On 1/31/07, Cecilia Castillo <[EMAIL PROTECTED]> wrote:

I am new to Struts, Struts2, and Spring.  (And maybe know too much about
jdbc.)

I have written my application with Struts2 and am only using Spring
to manage my database connections.  I have defined my oracle database
as a JNDI resource in my Tomcat server.xml file.

I have defined a dataSource bean in my  applicationContext.xml for my
database JNDI resource.

I have written some DAO classes which are spring beans defined in my
applicationContext.xml.  These all have a dataSource property
pointing to my database.  These DAO classes have methods which
execute various db stored procedures or select statements.

Now, I have some strut2 ActionSupport  subclasses which do something
like this in my execute() method
                ThingDao thingDao= (ThingDao )getBean("ThingDao");


All is well, all is working.

However, what I want to know is something about how Spring
works.  Does it manage these beans as singletons?

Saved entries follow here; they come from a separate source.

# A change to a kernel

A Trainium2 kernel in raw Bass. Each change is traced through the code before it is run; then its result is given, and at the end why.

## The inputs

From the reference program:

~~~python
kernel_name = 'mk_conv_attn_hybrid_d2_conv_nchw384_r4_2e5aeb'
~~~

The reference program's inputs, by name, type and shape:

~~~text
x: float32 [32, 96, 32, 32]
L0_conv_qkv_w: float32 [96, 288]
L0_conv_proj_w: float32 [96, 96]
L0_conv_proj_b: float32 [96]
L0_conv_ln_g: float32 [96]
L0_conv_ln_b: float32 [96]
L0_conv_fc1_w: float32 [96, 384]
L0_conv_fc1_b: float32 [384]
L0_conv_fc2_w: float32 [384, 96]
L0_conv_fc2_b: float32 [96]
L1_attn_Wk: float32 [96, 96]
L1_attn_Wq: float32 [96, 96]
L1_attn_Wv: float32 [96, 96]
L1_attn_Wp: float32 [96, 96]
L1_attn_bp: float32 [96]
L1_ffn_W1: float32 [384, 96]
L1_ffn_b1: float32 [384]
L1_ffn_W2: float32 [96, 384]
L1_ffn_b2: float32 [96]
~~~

In Spring 2, bean lifecycle is controlled by the "scope" attribute of the
<bean> element.

See
http://www.springframework.org/docs/reference/beans.html#beans-factory-scopesfor
more info.

Also, the scope defaults to "singleton", which is counter to the original
model for Struts2 Actions, where each action is generally expected to be
instantiated once per request.

For your DAO bean, etc, of course you would choose for yourself whether to
set to a "singleton" scope or a "prototype" scope.

Or every time the
execute() method is called, and I get my dao bean, does it
instantiate a new instance of the dao bean object?  Should I save
this dao bean object in a private member of my ActionSupport class
and reuse it everytime execute() is called?

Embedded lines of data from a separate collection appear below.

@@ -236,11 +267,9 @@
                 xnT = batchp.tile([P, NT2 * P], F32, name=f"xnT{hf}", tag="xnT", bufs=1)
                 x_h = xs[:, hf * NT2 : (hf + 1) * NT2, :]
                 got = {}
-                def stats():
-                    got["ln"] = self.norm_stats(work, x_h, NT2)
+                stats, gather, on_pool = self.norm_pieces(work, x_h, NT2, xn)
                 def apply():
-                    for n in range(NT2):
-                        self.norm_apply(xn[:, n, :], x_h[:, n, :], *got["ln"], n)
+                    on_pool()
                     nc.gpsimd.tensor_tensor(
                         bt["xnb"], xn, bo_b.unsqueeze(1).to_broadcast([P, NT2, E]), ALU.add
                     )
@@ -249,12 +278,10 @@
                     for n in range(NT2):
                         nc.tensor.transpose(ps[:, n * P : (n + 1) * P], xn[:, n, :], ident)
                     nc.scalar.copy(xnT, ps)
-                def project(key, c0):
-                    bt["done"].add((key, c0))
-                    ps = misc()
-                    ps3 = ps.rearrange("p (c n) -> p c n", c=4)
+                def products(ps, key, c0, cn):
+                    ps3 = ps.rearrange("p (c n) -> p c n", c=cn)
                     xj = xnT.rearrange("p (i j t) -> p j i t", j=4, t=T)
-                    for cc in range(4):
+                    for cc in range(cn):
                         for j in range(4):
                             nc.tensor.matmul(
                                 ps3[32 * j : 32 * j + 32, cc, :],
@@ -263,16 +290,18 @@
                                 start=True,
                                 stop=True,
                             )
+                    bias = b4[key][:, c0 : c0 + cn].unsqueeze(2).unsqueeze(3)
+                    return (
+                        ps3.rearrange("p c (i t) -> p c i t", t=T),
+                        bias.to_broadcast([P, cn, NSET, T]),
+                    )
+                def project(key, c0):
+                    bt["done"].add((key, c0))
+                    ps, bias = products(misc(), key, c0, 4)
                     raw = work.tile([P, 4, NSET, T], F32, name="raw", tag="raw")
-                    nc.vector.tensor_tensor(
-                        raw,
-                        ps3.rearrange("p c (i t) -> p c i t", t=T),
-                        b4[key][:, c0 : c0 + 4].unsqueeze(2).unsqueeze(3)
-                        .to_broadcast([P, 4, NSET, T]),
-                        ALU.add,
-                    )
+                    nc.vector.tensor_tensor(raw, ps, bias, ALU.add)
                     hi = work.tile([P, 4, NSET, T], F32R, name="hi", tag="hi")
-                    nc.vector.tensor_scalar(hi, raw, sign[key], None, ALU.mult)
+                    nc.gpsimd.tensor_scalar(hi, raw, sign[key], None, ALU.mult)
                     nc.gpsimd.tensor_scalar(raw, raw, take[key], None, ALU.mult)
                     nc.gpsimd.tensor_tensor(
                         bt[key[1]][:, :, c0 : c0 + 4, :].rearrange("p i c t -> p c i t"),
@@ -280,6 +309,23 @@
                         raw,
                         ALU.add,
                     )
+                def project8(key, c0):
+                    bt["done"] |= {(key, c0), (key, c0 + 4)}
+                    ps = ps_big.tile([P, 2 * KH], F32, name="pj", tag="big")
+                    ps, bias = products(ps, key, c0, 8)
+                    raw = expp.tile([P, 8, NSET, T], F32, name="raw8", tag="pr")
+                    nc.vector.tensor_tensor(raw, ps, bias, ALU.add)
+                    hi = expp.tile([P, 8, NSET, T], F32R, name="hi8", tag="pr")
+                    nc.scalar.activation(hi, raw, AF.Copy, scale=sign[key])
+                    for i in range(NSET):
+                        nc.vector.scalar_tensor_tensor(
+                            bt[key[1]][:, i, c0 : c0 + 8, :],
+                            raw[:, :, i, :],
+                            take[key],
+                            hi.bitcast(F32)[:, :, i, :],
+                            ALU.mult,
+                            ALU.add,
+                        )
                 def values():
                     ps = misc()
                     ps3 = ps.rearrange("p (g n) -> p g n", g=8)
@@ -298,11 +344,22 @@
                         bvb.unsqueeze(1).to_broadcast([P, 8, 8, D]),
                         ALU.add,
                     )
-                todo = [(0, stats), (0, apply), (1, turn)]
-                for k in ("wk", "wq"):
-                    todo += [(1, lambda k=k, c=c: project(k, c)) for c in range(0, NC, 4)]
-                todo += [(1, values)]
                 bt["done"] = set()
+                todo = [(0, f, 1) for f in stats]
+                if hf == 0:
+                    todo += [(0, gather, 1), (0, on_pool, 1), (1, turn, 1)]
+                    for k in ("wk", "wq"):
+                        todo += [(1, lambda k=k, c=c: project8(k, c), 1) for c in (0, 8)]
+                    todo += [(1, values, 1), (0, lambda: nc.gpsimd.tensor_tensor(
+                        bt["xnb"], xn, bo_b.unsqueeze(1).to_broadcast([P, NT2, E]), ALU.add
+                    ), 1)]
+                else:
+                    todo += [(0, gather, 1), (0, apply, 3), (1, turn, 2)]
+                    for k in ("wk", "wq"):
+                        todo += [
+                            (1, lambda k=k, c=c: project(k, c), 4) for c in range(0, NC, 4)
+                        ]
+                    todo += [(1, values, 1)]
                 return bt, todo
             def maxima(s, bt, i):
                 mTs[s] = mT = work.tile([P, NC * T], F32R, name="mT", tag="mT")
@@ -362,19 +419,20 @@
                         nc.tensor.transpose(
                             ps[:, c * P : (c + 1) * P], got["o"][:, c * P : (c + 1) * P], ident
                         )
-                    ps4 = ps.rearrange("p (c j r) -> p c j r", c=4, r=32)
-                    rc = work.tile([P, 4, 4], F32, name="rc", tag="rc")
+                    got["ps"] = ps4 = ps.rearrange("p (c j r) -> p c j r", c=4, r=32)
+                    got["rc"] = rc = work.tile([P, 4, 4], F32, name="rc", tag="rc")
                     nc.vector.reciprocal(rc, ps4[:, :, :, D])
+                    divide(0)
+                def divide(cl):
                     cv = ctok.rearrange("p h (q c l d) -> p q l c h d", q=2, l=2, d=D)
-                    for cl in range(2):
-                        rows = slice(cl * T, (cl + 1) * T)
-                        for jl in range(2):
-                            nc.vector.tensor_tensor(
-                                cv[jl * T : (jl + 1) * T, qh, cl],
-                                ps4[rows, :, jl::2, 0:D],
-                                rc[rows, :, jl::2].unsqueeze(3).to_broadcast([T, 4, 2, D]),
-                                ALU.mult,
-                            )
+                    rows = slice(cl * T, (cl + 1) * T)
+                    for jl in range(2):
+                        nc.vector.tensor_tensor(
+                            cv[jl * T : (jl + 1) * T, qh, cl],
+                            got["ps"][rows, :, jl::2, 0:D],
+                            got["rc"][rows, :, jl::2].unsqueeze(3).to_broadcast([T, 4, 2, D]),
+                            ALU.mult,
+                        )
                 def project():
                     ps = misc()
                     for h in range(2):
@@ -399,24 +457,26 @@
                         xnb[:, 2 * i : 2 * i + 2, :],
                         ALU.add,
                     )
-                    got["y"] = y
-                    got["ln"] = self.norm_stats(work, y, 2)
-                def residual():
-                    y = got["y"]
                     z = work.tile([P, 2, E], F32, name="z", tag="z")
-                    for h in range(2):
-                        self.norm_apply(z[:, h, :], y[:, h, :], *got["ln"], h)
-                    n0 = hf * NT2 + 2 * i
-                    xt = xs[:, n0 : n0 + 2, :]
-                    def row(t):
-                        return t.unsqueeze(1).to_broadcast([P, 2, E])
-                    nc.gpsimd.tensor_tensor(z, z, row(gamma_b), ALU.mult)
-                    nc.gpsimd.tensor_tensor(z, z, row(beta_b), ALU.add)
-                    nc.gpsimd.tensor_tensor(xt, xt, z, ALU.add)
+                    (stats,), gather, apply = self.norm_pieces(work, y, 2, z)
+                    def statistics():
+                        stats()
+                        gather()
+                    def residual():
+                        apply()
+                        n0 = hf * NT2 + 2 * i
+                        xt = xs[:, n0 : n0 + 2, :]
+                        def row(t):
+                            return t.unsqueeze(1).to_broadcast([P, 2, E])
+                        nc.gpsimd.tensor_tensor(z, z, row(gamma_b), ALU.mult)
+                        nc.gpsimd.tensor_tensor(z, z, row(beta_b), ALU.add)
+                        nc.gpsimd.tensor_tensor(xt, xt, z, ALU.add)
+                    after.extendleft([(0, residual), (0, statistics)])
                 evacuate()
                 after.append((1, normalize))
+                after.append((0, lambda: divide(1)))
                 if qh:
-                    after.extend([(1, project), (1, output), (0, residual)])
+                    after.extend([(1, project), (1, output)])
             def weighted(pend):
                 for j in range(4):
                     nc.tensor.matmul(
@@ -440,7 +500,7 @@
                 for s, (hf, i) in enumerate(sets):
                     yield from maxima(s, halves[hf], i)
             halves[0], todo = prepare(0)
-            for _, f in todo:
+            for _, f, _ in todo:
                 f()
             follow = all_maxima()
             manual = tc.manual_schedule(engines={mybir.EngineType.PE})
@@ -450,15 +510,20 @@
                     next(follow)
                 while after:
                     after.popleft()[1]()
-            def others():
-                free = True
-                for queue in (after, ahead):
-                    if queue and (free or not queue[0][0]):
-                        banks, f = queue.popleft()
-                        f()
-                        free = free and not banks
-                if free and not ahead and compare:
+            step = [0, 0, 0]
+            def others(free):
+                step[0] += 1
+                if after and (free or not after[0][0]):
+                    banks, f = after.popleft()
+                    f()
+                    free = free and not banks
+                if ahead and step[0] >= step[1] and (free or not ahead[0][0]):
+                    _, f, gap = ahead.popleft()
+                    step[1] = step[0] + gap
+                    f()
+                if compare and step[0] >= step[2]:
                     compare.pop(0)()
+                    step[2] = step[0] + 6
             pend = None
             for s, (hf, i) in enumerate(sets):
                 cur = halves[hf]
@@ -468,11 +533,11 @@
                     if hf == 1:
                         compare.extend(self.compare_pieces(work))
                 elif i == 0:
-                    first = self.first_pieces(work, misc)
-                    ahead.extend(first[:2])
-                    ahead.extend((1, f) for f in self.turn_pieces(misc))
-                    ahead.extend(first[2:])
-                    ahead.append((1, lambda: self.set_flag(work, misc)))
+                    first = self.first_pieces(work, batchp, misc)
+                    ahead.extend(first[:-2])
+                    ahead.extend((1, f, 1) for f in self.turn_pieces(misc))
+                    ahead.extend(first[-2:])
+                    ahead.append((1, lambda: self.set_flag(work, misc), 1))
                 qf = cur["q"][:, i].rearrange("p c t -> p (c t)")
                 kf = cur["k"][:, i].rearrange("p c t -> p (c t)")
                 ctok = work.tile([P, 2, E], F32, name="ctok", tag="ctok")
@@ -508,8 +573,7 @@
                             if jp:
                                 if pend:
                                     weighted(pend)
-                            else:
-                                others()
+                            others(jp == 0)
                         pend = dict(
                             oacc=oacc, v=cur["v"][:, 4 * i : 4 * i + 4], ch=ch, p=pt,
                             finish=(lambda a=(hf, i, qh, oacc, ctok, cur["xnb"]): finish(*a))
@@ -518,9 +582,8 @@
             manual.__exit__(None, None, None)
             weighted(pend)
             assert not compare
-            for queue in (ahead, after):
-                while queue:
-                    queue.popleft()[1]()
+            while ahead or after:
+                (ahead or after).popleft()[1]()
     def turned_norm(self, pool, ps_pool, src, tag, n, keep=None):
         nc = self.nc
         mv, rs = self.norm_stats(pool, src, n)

This suggests that your model is also counter to the Struts2 model.  If you
are writing Action classes with properties that are populated based on
request parameters, you will be subject to concurrency problems (race
conditions) if you have singleton actions.  I'd recommend against it.
Actions are supposed to be lightweight.

At what point does Spring get a database connection...when  the dao
bean is instantiated, or when the dao bean executes() some jdbc
call.  (I assume this is when it makes a jdbc call, but I just want
to confirm).


This I can't answer directly, but remember that Spring is open source.  You
could check the code.

If anyone can enlighten me or point me to some good documentation on
this subject, I would appreciate it.


Spring's own documentation (referenced above) is thorough and pretty clear.
There are also a number of good Spring books.

Hope this helps.

Joe

--
Joe Germuska
[EMAIL PROTECTED] * http://blog.germuska.com

"The truth is that we learned from João forever to be out of tune."